Vedi gli scavi nella roccia a fianco. Lì nel giro di qualche mese, entro la fine del 2009, ci sarà l’ascensore che porterà i visitatori a questo gioiello del Lago Maggiore con molto meno impegno e più rapidità. Ma si sa, i gioielli bisogna conquistarseli: una goccia di sudore scivola in verticale sulla guancia e ne segue la curvatura morbida. Siamo vicini, di nuovo, all’emozione sottile che il viaggiatore prova quando arriva nel posto che stava cercando. Un rullo di tamburi e poi quell’attimo di silenzio. Lo sguardo su tutto. Su niente.

Lo spazio che precede l’ingresso all’Eremo è fatto di sassi e rocce. C’è una balaustra oltre la quale la vista si inizia a perdere nella vastità della bellezza. Nel lago verde e pacifico sembra ci sia una battaglia navale quel pomeriggio. Navi di dimensioni diverse si muovono guardinghe, studiano la posizione delle altre, creano un reticolato sullo specchio d’acqua che le sostiene. Ridai confini di logica ai tuoi pensieri scattando una foto. Ti addentri nello spazio sacro e silenzioso.

Quello che ti fa sognare di questo posto, oltre all’evidente magnificenza naturale, è la leggenda che lo creò. Ci pensi avanzando lungo il corridoio a picco sulle acque lacustri. Rivedi Alberto il beato vivere per 35 anni in una grotta scavata nella roccia, qui accanto. Completamente solo. Meglio: senza uomini intorno. Con la più grande compagnia che si possa chiedere, quella di Dio.

Alberto era un mercante capace e spesso senza scrupoli: oggi si direbbe un usuraio. La legge del guadagno economico indirizzava la sua vita. Fino al giorno in cui Dio lo mise alla prova per fargli capire chi realmente voleva essere in questa vita terrena.
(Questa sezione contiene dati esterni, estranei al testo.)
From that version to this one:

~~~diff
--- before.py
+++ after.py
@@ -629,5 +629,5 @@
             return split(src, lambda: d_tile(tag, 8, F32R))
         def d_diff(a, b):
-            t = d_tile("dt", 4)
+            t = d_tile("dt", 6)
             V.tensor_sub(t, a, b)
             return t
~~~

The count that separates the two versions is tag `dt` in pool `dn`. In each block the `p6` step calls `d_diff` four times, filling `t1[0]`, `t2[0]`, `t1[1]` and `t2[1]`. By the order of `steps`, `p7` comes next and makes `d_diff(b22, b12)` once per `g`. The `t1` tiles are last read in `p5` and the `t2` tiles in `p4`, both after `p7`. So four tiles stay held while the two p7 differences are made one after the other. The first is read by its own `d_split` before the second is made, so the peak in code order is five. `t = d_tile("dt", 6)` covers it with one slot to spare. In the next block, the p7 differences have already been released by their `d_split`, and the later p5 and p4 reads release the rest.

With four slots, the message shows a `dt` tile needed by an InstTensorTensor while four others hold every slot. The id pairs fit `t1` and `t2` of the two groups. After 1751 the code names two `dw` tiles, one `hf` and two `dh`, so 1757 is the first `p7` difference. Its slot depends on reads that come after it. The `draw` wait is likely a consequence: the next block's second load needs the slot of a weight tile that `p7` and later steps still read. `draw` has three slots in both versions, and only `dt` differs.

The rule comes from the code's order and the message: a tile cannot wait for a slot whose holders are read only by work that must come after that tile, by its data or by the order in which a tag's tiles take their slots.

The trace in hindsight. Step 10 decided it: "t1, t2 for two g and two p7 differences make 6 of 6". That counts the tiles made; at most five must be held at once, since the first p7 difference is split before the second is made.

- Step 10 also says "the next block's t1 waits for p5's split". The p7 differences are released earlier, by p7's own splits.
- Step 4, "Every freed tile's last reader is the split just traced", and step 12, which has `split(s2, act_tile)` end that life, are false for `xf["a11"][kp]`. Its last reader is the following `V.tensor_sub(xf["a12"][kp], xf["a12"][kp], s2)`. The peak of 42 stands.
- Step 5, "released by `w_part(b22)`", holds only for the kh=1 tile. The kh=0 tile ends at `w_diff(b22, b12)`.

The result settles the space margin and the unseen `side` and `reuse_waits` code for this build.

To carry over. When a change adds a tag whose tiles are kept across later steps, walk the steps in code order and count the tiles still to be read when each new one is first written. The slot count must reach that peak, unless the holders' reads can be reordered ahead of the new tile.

Una notte accadde che Alberto stesse attraversando il Lago Maggiore dalla sponda piemontese a quella lombarda con una nave carica di merci e un manipolo di compagni. Un segno divino sotto forma di tempesta li sorprese. Fu un disastro. La nave andò distrutta, la merce persa. Ma quello che più conta: i marinai di Alberto morirono tutti. Lui, nel mezzo della tormenta, chiese la possibilità al cielo di rimanere ancora in vita per fare della sua esistenza un messaggio agli altri.
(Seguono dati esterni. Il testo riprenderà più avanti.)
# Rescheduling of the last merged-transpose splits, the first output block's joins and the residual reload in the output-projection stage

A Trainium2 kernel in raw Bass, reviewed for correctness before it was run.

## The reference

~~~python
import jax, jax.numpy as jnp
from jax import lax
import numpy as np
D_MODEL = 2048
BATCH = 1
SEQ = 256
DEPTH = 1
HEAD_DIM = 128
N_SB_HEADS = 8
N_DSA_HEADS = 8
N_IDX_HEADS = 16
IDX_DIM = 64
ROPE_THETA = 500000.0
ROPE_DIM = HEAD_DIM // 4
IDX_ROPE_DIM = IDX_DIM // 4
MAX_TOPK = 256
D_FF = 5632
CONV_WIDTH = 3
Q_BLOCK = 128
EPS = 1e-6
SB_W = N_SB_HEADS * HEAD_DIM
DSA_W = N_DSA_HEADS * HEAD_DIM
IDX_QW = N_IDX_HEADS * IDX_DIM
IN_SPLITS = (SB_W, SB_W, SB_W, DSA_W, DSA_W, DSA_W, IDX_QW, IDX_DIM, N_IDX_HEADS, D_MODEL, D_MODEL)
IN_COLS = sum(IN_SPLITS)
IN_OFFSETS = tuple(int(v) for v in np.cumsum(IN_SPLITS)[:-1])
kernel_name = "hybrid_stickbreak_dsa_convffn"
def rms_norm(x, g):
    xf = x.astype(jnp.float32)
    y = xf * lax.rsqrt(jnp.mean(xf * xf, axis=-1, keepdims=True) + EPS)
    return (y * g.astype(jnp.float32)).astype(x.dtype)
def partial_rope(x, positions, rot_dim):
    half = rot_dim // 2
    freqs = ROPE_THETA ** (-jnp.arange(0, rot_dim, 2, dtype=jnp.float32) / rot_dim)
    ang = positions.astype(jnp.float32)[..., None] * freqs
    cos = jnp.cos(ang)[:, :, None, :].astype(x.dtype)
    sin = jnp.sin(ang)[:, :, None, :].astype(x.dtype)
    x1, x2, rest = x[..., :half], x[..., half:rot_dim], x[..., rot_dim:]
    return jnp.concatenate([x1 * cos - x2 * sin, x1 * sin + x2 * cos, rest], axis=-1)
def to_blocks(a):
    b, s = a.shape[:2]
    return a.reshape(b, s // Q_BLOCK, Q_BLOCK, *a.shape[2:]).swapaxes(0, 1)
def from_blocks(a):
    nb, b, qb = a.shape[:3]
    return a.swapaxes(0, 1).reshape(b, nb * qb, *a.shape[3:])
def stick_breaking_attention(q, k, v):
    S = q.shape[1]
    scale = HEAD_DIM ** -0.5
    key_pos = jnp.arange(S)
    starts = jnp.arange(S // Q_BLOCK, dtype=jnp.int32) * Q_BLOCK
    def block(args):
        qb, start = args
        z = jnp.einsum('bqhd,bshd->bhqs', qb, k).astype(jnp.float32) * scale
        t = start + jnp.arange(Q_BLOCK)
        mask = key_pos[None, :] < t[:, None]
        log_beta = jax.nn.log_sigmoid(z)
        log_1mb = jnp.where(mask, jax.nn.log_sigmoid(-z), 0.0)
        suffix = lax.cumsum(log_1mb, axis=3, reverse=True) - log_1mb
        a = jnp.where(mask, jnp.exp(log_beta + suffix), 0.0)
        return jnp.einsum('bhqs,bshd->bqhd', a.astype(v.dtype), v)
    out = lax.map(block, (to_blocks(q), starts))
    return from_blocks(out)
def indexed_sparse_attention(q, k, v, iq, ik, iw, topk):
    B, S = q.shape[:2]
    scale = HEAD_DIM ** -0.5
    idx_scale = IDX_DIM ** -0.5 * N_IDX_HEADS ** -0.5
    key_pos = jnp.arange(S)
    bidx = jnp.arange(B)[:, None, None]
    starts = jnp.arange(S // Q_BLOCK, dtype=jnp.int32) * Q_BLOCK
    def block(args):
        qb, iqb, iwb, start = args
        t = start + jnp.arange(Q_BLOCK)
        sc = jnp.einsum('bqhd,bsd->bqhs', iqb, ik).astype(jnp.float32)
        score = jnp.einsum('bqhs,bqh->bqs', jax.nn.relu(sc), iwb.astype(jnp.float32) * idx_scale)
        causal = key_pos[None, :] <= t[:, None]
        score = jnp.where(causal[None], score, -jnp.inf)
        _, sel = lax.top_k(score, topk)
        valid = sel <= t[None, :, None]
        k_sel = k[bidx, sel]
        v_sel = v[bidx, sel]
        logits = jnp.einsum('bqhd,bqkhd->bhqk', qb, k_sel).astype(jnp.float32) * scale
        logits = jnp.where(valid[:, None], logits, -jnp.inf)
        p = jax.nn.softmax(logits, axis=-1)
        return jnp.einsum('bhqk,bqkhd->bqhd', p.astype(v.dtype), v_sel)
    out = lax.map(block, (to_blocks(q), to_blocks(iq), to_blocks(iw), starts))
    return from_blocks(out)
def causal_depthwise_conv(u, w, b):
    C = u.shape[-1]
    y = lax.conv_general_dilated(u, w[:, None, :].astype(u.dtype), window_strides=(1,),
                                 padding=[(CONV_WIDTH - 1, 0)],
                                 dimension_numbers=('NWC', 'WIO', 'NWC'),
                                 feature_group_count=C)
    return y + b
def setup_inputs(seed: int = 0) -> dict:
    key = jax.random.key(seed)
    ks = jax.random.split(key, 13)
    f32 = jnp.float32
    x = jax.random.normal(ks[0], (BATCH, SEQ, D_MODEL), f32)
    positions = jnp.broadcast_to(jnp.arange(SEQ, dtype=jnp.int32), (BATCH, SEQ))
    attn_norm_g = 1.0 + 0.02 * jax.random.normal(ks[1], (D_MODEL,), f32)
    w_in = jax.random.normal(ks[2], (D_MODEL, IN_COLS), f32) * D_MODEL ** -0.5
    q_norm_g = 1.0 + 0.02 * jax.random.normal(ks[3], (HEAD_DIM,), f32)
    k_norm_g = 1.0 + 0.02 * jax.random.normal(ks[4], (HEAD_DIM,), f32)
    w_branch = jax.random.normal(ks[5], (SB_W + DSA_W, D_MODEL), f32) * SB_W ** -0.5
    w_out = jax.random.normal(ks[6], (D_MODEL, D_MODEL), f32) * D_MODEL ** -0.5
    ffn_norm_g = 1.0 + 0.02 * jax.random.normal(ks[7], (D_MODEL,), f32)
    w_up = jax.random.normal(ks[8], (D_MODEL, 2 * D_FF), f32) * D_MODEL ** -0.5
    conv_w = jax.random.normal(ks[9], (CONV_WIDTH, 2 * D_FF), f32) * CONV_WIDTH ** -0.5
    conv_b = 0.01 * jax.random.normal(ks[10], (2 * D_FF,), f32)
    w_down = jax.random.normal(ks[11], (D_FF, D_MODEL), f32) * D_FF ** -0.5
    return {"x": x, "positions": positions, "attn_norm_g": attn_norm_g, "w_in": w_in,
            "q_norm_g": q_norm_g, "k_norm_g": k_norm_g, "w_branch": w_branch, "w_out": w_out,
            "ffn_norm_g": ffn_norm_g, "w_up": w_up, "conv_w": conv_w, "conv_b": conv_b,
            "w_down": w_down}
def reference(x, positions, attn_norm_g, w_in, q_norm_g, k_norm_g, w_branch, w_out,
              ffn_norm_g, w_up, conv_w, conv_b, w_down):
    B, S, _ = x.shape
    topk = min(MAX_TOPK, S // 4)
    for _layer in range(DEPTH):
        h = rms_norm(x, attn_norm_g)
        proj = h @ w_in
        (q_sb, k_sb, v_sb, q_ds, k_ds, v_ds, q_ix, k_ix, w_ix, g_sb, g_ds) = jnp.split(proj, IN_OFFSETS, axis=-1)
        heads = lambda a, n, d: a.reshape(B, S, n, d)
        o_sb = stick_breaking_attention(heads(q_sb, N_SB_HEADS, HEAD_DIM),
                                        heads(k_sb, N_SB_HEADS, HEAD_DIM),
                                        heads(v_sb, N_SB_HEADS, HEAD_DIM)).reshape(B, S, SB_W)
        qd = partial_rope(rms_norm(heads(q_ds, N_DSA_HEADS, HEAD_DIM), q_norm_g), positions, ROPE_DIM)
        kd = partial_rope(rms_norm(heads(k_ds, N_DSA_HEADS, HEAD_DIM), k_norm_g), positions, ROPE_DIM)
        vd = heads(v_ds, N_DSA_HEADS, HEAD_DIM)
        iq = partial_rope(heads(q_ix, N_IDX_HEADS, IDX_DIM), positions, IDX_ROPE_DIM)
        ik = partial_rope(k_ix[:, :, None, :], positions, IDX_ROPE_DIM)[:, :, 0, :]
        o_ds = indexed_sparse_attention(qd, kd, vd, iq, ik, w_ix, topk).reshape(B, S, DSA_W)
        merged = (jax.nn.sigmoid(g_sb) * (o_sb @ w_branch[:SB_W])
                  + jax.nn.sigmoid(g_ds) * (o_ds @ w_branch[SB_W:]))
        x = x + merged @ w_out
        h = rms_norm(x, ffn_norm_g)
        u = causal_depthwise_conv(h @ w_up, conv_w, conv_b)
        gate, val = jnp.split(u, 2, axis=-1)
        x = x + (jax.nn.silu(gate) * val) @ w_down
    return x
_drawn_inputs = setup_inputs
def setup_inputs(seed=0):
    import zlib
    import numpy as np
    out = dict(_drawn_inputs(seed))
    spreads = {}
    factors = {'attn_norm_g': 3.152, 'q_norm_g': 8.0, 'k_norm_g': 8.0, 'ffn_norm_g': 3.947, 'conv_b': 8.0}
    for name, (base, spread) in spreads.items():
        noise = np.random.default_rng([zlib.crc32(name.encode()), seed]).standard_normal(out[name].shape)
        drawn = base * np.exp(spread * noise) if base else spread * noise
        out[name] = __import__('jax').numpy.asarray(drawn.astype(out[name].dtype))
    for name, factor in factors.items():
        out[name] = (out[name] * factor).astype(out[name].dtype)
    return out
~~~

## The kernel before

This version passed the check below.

Fece anche un voto a Santa Caterina. Le promise che avrebbe costruito in suo onore qualcosa di speciale proprio in quel punto del Lago. Alberto fu l’unico a salvarsi. Scosso nel profondo da questo fatto sentì le corde della sua spiritualità vibrare sempre più forte. Qualcosa di più grande c’era, c’è, ci sarà. E lui voleva urlarlo al mondo.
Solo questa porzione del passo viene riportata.